(Records drawn from a dataset)
+ + + + +

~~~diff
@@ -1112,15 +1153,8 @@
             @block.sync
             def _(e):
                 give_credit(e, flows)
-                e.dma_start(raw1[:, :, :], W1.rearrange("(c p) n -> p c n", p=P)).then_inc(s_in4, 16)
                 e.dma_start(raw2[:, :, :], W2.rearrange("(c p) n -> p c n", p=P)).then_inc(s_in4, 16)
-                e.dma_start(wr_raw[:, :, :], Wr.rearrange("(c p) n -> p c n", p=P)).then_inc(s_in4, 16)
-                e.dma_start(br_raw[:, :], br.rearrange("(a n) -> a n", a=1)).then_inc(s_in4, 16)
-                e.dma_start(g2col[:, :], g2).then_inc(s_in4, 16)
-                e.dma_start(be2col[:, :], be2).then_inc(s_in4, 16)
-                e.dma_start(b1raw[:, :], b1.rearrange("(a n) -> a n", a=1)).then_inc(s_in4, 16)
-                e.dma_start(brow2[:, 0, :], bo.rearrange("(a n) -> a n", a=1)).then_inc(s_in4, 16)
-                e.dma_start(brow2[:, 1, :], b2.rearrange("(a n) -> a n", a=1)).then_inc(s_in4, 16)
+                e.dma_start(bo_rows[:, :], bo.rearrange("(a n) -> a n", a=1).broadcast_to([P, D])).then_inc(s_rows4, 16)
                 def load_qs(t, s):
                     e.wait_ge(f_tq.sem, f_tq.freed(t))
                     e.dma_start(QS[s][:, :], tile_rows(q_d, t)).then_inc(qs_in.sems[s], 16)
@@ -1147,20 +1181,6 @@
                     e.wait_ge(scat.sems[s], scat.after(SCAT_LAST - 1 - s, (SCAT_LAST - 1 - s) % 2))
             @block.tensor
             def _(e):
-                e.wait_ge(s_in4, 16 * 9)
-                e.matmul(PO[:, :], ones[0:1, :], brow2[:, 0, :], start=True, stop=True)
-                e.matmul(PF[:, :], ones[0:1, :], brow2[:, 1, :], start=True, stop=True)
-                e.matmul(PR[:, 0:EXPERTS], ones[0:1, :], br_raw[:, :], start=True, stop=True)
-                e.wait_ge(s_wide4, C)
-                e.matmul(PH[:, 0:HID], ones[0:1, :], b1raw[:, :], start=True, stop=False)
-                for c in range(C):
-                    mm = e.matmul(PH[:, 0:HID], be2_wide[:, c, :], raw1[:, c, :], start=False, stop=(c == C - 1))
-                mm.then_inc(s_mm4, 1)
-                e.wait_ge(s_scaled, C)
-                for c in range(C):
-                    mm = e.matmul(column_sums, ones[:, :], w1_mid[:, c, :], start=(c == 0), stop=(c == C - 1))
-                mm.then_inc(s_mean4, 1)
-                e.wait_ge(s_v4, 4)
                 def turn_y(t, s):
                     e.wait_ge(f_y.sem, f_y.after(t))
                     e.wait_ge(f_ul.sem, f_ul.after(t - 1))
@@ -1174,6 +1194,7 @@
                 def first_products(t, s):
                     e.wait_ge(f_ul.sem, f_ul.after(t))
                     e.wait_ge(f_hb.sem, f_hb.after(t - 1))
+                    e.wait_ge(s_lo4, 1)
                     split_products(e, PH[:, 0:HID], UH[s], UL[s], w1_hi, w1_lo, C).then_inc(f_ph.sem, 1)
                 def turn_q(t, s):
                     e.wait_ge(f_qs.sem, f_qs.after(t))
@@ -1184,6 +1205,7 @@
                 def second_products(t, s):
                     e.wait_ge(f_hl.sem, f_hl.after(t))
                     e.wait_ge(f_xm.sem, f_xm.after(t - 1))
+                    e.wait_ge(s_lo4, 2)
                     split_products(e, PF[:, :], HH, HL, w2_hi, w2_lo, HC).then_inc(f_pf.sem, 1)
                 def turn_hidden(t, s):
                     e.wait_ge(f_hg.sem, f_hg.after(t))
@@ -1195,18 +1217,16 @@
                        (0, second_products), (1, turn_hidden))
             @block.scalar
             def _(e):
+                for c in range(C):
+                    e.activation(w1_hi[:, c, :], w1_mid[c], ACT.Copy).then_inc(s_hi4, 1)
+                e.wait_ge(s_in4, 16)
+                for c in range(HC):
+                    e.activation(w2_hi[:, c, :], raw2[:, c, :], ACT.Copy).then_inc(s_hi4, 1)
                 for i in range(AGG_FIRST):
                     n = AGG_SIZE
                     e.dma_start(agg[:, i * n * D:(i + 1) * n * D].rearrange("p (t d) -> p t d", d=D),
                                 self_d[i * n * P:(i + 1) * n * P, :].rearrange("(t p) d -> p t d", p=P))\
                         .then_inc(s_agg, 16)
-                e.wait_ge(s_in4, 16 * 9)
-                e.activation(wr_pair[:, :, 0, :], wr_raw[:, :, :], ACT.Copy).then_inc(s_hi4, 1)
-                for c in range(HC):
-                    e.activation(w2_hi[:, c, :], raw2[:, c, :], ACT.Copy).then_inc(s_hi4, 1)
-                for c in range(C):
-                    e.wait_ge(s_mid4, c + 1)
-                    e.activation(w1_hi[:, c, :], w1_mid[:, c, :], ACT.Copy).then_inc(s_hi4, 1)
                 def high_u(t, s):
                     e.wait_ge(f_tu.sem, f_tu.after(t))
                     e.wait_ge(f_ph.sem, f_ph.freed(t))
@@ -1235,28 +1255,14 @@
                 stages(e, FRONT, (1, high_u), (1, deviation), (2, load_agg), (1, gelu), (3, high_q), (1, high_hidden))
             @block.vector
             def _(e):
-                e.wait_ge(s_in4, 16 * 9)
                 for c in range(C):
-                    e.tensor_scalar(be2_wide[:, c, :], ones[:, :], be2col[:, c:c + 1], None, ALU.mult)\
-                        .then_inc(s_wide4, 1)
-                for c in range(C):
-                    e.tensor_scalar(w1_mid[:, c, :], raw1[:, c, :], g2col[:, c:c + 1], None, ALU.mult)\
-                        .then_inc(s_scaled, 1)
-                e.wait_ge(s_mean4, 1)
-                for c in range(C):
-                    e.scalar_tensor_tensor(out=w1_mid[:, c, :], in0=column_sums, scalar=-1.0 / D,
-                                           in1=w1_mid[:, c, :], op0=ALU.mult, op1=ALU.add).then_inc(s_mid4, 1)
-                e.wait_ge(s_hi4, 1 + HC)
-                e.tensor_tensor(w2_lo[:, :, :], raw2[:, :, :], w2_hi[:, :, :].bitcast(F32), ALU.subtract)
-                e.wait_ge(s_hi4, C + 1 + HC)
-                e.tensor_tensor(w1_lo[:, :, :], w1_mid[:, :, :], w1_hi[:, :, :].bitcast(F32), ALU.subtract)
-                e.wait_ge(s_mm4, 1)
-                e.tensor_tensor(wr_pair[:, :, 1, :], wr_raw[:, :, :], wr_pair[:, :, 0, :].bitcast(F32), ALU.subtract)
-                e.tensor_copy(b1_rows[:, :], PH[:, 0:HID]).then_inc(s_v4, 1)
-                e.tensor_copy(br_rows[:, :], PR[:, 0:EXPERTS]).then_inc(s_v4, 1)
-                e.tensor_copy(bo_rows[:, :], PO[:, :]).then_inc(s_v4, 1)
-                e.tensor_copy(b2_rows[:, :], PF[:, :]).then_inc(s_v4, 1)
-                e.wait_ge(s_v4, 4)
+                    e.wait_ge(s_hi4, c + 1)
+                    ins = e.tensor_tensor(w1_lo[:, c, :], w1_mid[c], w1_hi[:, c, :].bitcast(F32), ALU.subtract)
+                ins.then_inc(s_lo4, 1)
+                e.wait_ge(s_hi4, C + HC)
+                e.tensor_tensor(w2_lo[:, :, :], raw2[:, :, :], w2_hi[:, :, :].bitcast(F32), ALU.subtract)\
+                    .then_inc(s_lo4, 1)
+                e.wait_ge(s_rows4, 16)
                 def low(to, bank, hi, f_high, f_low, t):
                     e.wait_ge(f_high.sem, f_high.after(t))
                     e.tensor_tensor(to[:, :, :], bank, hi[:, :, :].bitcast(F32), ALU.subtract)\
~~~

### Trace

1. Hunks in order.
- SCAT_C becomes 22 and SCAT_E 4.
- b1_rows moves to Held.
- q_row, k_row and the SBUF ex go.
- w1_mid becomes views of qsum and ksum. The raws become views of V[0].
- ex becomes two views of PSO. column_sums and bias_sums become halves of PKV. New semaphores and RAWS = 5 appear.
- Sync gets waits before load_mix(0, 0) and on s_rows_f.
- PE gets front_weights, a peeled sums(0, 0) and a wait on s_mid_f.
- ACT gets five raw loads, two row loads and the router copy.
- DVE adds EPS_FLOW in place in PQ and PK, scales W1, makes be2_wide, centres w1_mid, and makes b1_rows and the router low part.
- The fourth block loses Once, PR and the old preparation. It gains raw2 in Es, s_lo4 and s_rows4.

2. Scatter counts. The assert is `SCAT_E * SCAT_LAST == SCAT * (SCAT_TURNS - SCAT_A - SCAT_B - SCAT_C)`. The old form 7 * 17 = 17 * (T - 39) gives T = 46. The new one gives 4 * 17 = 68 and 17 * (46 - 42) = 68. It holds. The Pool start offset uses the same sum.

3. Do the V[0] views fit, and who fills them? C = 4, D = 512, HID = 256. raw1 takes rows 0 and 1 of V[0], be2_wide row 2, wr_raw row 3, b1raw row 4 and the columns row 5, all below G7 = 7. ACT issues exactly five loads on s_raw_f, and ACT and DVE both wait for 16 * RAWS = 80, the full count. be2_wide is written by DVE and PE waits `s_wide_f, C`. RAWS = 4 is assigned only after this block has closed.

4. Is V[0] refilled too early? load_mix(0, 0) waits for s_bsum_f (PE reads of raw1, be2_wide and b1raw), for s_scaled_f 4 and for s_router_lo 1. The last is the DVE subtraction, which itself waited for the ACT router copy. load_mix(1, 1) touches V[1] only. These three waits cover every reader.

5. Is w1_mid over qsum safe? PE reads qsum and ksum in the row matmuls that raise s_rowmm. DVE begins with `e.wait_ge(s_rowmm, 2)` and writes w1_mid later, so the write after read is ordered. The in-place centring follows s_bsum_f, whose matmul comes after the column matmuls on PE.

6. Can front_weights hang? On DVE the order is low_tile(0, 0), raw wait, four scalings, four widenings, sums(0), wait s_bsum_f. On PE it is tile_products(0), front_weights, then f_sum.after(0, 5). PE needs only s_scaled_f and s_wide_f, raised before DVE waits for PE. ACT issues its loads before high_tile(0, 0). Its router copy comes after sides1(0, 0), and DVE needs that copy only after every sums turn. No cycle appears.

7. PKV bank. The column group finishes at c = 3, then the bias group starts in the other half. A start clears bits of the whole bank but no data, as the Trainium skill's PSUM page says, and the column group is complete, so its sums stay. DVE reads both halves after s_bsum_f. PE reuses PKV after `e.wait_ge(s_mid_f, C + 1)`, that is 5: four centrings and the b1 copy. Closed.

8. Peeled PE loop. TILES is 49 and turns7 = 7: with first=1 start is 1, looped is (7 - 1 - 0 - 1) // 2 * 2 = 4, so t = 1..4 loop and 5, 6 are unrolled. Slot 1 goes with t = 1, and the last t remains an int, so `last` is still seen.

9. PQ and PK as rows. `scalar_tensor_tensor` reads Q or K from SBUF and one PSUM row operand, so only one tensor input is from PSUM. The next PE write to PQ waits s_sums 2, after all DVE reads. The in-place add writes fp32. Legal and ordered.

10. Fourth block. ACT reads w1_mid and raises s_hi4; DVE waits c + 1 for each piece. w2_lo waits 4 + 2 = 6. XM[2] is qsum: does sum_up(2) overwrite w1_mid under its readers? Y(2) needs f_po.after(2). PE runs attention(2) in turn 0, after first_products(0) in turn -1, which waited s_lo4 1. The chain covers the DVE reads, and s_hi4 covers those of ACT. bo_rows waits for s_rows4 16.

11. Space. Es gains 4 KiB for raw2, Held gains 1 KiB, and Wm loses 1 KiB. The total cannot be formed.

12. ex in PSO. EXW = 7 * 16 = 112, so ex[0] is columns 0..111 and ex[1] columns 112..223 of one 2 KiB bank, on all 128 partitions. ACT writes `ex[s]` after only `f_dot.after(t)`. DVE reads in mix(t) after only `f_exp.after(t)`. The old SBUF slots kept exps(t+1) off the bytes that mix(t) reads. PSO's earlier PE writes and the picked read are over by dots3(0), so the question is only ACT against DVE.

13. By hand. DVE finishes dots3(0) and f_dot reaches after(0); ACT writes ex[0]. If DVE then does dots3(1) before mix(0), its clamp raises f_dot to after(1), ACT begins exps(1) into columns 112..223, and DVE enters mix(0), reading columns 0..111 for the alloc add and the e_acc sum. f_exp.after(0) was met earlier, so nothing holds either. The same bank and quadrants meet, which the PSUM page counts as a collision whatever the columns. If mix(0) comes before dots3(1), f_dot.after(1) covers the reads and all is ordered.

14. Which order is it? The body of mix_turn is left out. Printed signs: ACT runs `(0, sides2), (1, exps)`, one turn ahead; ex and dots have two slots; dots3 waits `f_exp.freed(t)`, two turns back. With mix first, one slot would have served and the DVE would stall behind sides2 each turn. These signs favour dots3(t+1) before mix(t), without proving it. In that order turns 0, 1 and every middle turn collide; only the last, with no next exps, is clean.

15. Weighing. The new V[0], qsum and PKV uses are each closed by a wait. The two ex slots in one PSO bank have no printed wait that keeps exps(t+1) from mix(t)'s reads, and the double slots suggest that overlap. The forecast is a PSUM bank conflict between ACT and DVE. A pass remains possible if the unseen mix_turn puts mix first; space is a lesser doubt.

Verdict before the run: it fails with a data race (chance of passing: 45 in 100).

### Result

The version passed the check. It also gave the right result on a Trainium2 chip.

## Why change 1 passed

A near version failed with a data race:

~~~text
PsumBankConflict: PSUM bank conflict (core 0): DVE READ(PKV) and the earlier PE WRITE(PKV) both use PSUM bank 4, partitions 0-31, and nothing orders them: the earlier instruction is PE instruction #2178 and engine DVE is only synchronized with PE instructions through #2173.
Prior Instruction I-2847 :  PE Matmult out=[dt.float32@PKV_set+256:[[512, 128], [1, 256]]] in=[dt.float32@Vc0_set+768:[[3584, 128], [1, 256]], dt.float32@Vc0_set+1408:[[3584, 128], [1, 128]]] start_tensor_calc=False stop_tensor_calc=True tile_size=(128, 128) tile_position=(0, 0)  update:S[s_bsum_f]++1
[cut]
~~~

+ + + + +

THE PROBLEM: Give again, exactly, every line from the one holding "15. Weighing. The" to the last line of the data.

EXERCISE SOLUTION:
15. Weighing. The new V[0], qsum and PKV uses are each closed by a wait. The two ex slots in one PSO bank have no printed wait that keeps exps(t+1) from mix(t)'s reads, and the double slots suggest that overlap. The forecast is a PSUM bank conflict between ACT and DVE. A pass remains possible if the unseen mix_turn puts mix first; space is a lesser doubt.

Verdict before the run: it fails with a data race (chance of passing: 45 in 100).

### Result

The version passed the check. It also gave the right result on a Trainium2 chip.

## Why change 1 passed

A near version failed with a data race:

~~~text
PsumBankConflict: PSUM bank conflict (core 0): DVE READ(PKV) and the earlier PE WRITE(PKV) both use PSUM bank 4, partitions 0-31, and nothing orders them: the earlier instruction is PE instruction #2178 and engine DVE is only synchronized with PE instructions through #2173.
Prior Instruction I-2847 :  PE Matmult out=[dt.float32@PKV_set+256:[[512, 128], [1, 256]]] in=[dt.float32@Vc0_set+768:[[3584, 128], [1, 256]], dt.float32@Vc0_set+1408:[[3584, 128], [1, 128]]] start_tensor_calc=False stop_tensor_calc=True tile_size=(128, 128) tile_position=(0, 0)  update:S[s_bsum_f]++1
[cut]
~~~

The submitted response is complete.